Oil prices have been under pressure from high interest rates, a strong dollar, and high U.S. oil production. The Organization of the Petroleum Exporting Countries and other countries in a broader OPEC+ group have been curtailing production. They could extend oil production cuts at a meeting in early December.
Oil Prices Are Under Pressure
OPEC+ is scheduled to meet in early December 2024 to set oil production targets. The meeting comes at a challenging time for oil producers, as a confluence of factors is weighing on oil prices, including high interest rates, a strong dollar, weak global manufacturing, and tepid global growth rates.
In the wake of the U.S. presidential election, crude oil prices have fallen further on expectations that a second Trump administration will usher in an era of higher U.S. oil production.
The expectation of a future increase in U.S. crude oil production is significant because U.S. production was already at a record high in 2024. Greater levels of U.S. crude oil supply could dampen prices if interest rates and the dollar do not fall, both factors of which are required to support global growth.
Oil Prices And The Central Bank Of Oil
Prestige Economics has often characterized OPEC as the central bank of oil that aims to create stability for crude prices at levels that are profitable but do not make oil prices so high as to significantly incentivize alternative forms of energy.
To mitigate downside risks to oil prices in a high interest rate and strong dollar environment, OPEC has teamed up with a number of other countries as a group known as OPEC+ to reduce oil production.
OPEC and OPEC+ started officially working together as part of a Declaration of Cooperation in December 2016, and their cooperation following the outbreak of COVID-19 was critical for supporting crude oil prices.
Voluntary OPEC and OPEC+ production cuts announced in April 2023 and November 2023 are set to be phased out. The voluntary cuts announced in April 2023 have already been extended until December 2025, while the additional cuts announced in November 2023 are set to be phased out between October 2024 and September 2025.
If OPEC+ seeks to curtail oil production in the hopes of supporting oil prices, the timeline for these oil production cuts and voluntary phase-outs could be extended further into the future.
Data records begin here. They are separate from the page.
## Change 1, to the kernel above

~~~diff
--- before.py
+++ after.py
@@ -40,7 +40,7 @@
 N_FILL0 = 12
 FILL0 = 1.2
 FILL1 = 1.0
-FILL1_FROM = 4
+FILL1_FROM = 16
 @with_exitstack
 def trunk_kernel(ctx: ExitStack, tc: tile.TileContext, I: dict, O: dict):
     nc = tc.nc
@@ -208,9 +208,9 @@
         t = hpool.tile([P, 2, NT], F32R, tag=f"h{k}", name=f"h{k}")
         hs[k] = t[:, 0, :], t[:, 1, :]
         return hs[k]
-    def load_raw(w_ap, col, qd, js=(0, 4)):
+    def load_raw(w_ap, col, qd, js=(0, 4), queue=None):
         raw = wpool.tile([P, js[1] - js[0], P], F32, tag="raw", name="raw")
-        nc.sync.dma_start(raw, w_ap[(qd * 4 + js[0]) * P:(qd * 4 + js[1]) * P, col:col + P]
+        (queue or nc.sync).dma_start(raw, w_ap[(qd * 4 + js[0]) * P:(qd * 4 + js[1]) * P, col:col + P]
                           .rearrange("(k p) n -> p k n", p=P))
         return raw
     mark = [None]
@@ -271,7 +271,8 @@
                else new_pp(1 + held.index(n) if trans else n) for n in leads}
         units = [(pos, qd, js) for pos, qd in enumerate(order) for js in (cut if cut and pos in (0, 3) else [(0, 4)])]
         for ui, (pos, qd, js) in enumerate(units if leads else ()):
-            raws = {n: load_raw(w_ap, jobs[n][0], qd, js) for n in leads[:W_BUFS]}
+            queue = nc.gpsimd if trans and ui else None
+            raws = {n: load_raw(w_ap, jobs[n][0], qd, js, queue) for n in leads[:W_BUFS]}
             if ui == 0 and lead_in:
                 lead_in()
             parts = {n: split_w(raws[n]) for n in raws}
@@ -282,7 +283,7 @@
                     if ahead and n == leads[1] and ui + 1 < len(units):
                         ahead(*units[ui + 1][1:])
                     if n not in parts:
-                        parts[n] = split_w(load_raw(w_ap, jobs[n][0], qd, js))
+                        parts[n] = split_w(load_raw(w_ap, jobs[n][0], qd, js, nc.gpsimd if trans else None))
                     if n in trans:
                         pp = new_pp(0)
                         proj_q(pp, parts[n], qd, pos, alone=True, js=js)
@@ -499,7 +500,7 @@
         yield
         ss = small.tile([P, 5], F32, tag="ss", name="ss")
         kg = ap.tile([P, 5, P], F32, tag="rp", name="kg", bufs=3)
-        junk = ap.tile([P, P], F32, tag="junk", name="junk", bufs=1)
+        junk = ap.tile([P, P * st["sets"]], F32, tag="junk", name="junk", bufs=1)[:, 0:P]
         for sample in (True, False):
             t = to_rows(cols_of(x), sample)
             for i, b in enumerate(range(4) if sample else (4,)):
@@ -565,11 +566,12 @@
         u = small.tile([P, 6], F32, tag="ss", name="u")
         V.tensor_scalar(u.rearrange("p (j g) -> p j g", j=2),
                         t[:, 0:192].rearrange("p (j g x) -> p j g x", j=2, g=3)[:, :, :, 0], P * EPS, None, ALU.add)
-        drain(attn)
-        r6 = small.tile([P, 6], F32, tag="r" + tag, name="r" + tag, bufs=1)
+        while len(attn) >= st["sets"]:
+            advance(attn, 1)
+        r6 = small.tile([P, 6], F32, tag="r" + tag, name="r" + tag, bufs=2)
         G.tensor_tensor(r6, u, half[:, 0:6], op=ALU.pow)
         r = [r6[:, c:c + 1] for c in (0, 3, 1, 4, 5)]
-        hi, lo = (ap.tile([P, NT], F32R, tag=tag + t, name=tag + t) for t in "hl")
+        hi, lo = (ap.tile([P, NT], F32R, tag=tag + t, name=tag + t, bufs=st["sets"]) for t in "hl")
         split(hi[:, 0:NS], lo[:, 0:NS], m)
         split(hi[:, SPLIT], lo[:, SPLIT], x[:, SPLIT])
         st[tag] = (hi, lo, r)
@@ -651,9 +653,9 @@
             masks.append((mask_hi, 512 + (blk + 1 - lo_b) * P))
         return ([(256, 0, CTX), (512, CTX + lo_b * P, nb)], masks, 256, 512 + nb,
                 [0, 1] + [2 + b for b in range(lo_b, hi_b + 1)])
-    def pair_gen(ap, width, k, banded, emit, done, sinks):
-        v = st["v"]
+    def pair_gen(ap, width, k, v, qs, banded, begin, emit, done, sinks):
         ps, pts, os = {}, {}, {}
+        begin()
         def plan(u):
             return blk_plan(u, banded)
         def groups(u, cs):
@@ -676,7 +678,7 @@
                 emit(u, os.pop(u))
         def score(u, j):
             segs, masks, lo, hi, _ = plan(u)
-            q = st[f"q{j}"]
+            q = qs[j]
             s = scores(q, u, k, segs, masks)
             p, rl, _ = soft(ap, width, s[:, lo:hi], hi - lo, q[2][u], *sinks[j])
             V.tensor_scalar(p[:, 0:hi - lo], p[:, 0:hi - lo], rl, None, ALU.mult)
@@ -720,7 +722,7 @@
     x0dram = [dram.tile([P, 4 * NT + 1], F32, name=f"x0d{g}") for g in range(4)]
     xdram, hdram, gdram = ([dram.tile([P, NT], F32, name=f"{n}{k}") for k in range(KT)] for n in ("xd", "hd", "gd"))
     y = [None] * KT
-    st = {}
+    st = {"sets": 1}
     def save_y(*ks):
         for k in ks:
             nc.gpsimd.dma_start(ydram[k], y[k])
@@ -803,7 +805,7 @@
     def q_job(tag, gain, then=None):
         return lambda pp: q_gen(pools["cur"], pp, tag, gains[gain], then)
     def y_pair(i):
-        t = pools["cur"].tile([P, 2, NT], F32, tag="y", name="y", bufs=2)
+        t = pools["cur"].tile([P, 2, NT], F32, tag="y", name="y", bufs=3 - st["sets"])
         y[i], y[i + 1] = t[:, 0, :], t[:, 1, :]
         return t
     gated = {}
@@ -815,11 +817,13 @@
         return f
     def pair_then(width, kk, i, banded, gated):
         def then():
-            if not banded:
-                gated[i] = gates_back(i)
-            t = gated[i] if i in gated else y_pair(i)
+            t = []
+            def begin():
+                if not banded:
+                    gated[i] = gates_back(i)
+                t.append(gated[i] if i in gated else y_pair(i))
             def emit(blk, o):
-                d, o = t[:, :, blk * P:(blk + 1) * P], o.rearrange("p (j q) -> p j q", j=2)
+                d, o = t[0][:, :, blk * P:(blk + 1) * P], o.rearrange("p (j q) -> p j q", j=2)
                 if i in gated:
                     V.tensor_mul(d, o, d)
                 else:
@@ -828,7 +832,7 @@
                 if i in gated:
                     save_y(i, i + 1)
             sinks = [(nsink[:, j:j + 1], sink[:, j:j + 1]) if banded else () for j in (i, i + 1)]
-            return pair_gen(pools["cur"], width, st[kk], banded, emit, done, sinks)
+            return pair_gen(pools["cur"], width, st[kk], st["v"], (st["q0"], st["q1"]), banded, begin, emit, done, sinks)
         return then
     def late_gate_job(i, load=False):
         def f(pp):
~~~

The Future of Oil Prices In 2025 And 2026
High interest rates have been holding back global growth and supporting the dollar, which are critical factors that have been weighing on crude oil prices.
Looking ahead to 2025, Prestige Economics expects average crude oil prices to rise compared to 2024 as interest rates and the dollar likely fall. In 2026, Prestige Economics expects interest rates and the greenback to fall further, likely supporting oil prices even further.
Do you expect OPEC and OPEC+ will extend their oil production cuts further to support crude oil prices?